Trois sujets européens en plus
Les services de Matignon annoncent aussi que le Premier ministre recevra « dans la semaine » les syndicats agricoles qui sont vent debout contre la perspective d’une signature du traité de libre-échange entre l’Union européenne et des pays du Mercosur. Plusieurs syndicats européens ont appelé à se mobiliser.
Près de 10 000 agriculteurs étaient attendus à Bruxelles le 18 décembre, à l’appel du Copa-Cogeca, organisation européenne représentant les agriculteurs et les coopératives. Rien que du côté français, la FNSEA et Jeunes Agriculteurs annoncent la venue de près de 4 000 manifestants. L’objectif est d’interpeller les chefs d’État sur trois dossiers majeurs.
D’abord, la Pac. La FNSEA et JA dénoncent une baisse d’environ 20 % du budget, l’absence d’indexation sur l’inflation et une réforme qui ferait de l’agriculture une « sous-politique » européenne. Le cofinancement des aides directes par les États membres fait craindre une renationalisation et de fortes distorsions de concurrence. La European coordination Via Campesina pointe un budget insuffisant et une politique qui néglige les petits agriculteurs. Ses membres, dont la Confédération paysanne, ont prévu de manifester à Liège le 17 décembre.
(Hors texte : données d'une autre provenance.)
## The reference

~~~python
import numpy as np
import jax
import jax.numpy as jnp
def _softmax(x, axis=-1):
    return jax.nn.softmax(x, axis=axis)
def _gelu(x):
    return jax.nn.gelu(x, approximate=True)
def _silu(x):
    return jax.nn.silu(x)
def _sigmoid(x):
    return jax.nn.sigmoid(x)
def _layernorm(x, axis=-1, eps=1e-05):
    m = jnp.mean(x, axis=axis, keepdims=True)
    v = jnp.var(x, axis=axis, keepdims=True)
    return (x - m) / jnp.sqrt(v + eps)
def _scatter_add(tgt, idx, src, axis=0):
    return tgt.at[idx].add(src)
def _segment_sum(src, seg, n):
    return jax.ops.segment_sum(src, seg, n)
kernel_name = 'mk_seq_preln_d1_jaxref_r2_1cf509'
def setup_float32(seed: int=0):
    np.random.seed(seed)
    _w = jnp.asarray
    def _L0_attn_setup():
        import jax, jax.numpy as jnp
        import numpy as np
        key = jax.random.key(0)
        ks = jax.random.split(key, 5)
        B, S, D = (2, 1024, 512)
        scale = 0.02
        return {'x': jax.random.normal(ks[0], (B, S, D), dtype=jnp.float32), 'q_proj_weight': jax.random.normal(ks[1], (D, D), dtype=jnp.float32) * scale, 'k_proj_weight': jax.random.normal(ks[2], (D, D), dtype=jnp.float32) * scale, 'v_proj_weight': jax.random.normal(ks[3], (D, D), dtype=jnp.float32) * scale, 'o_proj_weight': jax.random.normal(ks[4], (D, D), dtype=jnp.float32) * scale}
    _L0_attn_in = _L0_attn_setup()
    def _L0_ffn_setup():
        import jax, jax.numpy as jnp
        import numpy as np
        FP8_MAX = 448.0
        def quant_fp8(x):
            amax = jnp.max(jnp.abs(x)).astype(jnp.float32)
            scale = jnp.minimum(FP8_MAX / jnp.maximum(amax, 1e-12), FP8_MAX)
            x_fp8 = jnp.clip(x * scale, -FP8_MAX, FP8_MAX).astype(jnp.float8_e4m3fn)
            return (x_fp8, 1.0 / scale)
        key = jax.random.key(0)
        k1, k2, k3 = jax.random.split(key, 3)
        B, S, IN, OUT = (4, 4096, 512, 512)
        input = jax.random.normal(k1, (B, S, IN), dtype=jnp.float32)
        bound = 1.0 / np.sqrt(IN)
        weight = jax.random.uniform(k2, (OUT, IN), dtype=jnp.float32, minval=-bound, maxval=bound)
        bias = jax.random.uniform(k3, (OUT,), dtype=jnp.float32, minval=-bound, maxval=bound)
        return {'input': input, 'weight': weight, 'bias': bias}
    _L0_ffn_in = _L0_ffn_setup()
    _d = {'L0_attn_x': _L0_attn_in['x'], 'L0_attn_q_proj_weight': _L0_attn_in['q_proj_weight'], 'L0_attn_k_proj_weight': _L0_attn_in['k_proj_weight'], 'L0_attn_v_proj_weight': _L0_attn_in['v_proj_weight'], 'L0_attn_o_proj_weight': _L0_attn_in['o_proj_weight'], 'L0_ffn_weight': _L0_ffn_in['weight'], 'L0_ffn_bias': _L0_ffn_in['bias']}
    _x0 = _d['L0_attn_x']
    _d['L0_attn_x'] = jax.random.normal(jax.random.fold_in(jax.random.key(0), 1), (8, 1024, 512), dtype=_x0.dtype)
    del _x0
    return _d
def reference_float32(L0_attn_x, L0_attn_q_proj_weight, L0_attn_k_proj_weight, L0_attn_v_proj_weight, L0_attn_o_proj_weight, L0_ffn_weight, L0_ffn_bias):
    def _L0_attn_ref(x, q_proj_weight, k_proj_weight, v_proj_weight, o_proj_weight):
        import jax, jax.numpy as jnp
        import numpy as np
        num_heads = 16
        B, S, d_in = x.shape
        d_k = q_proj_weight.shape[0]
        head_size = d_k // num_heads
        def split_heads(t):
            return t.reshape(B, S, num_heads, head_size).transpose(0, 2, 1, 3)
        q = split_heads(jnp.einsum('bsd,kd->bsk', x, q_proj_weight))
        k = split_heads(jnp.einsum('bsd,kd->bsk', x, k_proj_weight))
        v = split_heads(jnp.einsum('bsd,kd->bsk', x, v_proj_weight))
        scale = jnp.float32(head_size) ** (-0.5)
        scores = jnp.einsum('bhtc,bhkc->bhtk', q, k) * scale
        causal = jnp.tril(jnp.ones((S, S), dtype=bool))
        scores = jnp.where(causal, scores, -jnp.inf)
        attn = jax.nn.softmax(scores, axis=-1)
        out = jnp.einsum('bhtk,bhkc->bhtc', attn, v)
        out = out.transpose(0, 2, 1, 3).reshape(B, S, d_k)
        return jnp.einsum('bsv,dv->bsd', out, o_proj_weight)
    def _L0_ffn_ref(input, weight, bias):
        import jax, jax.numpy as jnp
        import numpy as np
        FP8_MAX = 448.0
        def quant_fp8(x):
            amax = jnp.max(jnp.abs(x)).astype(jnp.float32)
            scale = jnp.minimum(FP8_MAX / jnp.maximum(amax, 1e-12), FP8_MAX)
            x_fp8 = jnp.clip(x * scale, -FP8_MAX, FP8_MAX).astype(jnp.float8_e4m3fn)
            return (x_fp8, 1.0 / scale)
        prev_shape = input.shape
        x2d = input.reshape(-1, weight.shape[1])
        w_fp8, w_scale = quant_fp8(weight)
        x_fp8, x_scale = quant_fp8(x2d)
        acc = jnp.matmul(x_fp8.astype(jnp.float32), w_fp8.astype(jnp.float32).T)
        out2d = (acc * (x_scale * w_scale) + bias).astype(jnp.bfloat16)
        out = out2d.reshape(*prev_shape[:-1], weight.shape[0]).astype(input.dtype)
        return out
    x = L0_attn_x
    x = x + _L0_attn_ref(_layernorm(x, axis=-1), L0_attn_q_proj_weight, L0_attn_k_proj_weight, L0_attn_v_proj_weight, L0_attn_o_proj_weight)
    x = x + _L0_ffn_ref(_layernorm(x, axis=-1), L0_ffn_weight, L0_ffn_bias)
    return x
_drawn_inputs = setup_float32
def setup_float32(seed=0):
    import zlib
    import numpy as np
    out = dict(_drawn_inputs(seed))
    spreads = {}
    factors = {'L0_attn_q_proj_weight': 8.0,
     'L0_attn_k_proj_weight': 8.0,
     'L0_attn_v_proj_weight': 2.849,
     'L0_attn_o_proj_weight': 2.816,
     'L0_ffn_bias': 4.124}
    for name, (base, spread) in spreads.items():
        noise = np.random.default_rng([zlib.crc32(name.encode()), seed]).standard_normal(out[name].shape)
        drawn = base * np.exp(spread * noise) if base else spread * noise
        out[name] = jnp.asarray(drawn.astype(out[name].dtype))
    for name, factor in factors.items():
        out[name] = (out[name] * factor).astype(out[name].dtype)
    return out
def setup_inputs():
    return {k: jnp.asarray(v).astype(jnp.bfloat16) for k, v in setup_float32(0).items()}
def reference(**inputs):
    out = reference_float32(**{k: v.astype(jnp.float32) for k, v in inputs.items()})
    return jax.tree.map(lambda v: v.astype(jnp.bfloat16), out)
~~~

Ces mobilisations dénoncent aussi l’accord commercial avec Mercosur. La FNSEA et JA alertent sur des importations massives de produits agricoles ne respectant pas les normes européennes. La Confédération paysanne estime de son côté que le traité favorise l’agro-industrie au détriment d’une agriculture durable. La Coordination rurale du Grand Est a appelé à manifester devant le Parlement européen à Strasbourg le 17 décembre.
Enfin, le Mécanisme d’ajustement carbone aux frontières (MACF) suscite de vives inquiétudes, notamment sur les engrais importés, qui représentent près de la moitié de l’approvisionnement européen. La taxation carbone pourrait fortement augmenter les coûts de production sans garantir d’alternatives industrielles, mettant en péril compétitivité, souveraineté et renouvellement des générations.